Merit
- Country: United Kingdom

Programming
- Language: English
- Picture format: 16:9 SDTV

Ownership
- Owner: ITV plc (July–August 2020) Sky Group (August–September 2020)

History
- Launched: 29 July 2020
- Closed: 17 September 2020 (49 days)
- Replaced by: Sky Arts (Freeview)

= Merit (TV channel) =

British TV channel

Merit was a short-lived time-shared British lifestyle and entertainment TV channel which was a part of the Freeview lineup in the late summer of 2020.

==Broadcasting==
The channel began broadcasting at 9pm on 29 July 2020, its launch delayed from the earlier date of 8 July; under its first iteration it was operated by the ITV Digital Channels division of ITV plc. It broadcast three hours daily from 9pm to midnight on the former ITV3 +1 Freeview channel slot (which itself was moved to channel 58). During ITV Digital Channels' control of the channel, it ran no advertisements.

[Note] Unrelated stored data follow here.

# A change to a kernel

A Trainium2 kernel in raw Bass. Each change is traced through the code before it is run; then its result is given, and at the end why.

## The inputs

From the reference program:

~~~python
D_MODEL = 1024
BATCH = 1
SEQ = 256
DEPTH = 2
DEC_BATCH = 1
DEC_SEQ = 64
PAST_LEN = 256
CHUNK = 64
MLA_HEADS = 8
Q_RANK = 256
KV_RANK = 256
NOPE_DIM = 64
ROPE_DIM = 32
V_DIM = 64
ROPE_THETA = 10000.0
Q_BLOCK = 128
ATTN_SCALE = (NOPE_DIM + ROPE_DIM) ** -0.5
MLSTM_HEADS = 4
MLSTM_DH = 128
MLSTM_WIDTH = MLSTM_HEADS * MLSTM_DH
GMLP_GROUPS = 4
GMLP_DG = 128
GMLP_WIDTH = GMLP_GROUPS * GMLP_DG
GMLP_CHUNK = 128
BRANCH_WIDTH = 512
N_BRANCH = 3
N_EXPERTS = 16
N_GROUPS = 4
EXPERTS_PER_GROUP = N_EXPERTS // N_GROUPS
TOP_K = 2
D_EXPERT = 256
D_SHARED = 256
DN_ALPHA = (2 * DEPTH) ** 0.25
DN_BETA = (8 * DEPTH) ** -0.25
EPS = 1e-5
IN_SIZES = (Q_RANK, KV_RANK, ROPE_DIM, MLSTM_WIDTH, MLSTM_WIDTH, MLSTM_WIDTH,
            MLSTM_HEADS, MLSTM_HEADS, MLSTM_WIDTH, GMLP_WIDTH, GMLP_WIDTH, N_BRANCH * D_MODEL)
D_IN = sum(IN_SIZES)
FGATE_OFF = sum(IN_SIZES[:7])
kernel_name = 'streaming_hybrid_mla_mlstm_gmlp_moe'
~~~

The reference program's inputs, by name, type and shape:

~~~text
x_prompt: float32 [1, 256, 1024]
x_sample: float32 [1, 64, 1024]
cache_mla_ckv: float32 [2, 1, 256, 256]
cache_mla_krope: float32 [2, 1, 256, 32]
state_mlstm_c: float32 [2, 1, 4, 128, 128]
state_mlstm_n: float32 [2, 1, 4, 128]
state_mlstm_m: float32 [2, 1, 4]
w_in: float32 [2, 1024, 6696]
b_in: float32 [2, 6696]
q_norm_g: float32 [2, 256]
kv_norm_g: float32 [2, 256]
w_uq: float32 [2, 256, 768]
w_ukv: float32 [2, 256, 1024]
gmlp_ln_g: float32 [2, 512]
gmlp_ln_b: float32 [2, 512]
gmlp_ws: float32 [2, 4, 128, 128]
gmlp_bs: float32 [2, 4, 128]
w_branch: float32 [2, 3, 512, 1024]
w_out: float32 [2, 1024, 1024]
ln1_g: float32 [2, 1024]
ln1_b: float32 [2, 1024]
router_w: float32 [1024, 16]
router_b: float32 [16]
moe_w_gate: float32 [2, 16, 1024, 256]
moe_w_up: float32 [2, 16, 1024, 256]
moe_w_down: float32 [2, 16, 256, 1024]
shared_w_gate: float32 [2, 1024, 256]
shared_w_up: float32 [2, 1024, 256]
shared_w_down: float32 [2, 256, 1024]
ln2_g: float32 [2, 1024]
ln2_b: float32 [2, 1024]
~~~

The channel's licence was acquired by Sky UK Limited on 20 August 2020. On 17 September 2020, the channel's Freeview slot (34) was taken over by Pick, which moved to accommodate the launch of Sky Arts on channel 11, and Merit consequently ceased transmission that day at midnight.

== Programming ==
The channel didn't broadcast original programming, with the content shown being archival or imported programming from its respective licence holders. Programming from Sky included Four Weddings and the American and New Zealand versions of My Kitchen Rules, while ITV's contributions included The Hungry Sailors and Britain's Best Back Gardens.